What to work on.
Wherever a line in the records contains the word "neither", return that line.

(Records drawn from a dataset)
————————
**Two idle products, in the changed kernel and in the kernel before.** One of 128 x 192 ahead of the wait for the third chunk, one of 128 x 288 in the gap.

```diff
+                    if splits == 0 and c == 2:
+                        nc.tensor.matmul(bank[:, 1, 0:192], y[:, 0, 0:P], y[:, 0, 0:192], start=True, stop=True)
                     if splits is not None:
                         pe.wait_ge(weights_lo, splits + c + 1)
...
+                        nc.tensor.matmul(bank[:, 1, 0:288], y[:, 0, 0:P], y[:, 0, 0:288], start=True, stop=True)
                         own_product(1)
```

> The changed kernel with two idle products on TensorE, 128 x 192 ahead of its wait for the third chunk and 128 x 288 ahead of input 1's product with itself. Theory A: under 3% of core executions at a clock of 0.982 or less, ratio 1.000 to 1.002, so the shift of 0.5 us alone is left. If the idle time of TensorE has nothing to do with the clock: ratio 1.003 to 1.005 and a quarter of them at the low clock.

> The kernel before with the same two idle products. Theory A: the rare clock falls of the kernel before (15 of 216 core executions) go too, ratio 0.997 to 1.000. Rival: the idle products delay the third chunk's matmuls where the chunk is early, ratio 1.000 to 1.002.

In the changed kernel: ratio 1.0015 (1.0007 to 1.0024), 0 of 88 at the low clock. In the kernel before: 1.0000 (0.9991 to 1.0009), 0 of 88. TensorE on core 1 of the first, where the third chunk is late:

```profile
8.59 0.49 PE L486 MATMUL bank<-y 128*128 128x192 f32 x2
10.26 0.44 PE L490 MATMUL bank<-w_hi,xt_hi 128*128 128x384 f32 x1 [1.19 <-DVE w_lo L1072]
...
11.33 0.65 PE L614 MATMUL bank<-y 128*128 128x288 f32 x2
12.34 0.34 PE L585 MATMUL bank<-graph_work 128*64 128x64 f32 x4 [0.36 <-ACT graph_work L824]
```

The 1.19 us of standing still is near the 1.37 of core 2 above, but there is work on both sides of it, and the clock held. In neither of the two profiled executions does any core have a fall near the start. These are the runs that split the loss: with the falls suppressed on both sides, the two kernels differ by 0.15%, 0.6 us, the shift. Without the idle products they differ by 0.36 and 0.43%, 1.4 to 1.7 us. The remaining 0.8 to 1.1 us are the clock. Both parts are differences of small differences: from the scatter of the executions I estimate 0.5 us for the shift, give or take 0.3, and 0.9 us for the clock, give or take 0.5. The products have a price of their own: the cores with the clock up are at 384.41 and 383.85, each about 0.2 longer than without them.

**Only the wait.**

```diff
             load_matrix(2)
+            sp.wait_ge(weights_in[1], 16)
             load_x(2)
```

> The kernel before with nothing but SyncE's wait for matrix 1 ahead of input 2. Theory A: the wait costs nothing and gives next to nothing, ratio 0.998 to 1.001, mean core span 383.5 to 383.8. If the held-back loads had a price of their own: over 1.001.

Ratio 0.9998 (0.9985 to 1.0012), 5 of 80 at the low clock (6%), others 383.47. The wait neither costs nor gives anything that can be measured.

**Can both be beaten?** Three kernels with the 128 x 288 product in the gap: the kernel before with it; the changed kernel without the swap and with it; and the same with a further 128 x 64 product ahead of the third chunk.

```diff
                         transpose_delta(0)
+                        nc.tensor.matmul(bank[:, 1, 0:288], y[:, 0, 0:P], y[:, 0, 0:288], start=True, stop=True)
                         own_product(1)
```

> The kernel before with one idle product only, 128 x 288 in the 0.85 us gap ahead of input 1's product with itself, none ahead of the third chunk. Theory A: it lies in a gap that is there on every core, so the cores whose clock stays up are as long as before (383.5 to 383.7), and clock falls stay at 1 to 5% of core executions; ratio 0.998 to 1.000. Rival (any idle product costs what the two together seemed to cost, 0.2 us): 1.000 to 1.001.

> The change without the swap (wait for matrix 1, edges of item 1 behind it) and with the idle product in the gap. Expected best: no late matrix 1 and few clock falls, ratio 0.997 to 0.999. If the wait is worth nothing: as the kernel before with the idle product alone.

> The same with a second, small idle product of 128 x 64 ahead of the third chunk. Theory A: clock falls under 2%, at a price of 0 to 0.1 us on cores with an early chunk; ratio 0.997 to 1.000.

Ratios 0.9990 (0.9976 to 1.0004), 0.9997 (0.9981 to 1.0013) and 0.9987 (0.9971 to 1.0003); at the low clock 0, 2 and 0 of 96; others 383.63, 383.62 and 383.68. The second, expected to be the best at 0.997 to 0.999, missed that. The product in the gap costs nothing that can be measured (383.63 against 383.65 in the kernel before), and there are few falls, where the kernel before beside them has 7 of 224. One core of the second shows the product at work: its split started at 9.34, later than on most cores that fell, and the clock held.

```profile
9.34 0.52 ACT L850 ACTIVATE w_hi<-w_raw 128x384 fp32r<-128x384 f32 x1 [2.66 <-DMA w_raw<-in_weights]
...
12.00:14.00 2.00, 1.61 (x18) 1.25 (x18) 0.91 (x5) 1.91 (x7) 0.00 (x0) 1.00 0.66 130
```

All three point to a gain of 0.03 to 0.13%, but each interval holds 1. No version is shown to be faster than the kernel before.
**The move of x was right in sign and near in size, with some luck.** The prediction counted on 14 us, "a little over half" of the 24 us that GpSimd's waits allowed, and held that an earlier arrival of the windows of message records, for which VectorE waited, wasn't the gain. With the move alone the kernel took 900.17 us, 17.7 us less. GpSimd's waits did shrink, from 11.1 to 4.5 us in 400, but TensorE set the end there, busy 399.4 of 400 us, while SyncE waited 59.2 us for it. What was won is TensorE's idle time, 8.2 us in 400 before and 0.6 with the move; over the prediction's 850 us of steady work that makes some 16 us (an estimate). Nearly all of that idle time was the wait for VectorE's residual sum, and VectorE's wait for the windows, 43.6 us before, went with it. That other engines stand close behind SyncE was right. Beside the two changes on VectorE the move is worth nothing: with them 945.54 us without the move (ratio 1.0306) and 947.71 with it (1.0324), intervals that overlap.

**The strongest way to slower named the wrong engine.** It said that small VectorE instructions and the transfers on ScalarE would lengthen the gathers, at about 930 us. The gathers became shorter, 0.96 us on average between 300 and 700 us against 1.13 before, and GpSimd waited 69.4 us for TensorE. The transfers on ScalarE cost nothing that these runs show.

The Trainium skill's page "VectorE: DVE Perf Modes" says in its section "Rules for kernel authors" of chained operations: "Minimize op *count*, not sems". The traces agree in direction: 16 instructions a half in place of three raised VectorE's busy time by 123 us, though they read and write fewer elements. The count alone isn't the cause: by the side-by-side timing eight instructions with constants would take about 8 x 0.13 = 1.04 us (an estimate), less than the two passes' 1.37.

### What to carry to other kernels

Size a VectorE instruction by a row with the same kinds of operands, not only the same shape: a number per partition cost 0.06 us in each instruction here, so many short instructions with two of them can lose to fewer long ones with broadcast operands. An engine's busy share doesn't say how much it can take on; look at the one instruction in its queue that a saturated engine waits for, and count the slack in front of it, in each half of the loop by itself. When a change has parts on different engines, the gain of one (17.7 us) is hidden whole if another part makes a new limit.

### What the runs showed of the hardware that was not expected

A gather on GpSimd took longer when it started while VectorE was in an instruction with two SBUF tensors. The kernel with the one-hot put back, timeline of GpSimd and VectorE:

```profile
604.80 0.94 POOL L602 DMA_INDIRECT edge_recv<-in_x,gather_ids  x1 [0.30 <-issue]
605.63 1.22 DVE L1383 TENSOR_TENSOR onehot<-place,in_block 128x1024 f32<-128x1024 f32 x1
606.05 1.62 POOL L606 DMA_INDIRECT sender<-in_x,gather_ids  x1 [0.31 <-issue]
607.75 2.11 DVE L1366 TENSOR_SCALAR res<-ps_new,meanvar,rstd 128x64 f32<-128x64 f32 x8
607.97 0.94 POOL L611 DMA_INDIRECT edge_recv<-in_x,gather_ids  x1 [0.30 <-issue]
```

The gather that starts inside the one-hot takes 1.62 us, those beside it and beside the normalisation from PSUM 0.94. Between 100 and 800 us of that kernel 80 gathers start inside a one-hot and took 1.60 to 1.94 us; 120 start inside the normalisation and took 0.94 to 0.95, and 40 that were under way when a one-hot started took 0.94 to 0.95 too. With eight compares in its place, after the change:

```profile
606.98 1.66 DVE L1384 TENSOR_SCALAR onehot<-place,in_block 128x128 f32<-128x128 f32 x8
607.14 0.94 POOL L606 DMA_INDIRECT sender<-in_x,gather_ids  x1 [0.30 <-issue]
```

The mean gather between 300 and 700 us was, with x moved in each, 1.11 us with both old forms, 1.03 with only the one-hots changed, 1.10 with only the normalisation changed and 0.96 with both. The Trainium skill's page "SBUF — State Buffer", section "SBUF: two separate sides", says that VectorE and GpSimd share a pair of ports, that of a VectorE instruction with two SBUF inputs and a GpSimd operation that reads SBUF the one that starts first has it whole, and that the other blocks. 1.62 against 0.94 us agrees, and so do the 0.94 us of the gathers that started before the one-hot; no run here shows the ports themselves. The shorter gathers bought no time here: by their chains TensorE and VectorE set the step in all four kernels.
————————
Output for this task.
The 1.19 us of standing still is near the 1.37 of core 2 above, but there is work on both sides of it, and the clock held. In neither of the two profiled executions does any core have a fall near the start. These are the runs that split the loss: with the falls suppressed on both sides, the two kernels differ by 0.15%, 0.6 us, the shift. Without the idle products they differ by 0.36 and 0.43%, 1.4 to 1.7 us. The remaining 0.8 to 1.1 us are the clock. Both parts are differences of small differences: from the scatter of the executions I estimate 0.5 us for the shift, give or take 0.3, and 0.9 us for the clock, give or take 0.5. The products have a price of their own: the cores with the clock up are at 384.41 and 383.85, each about 0.2 longer than without them.
Ratio 0.9998 (0.9985 to 1.0012), 5 of 80 at the low clock (6%), others 383.47. The wait neither costs nor gives anything that can be measured.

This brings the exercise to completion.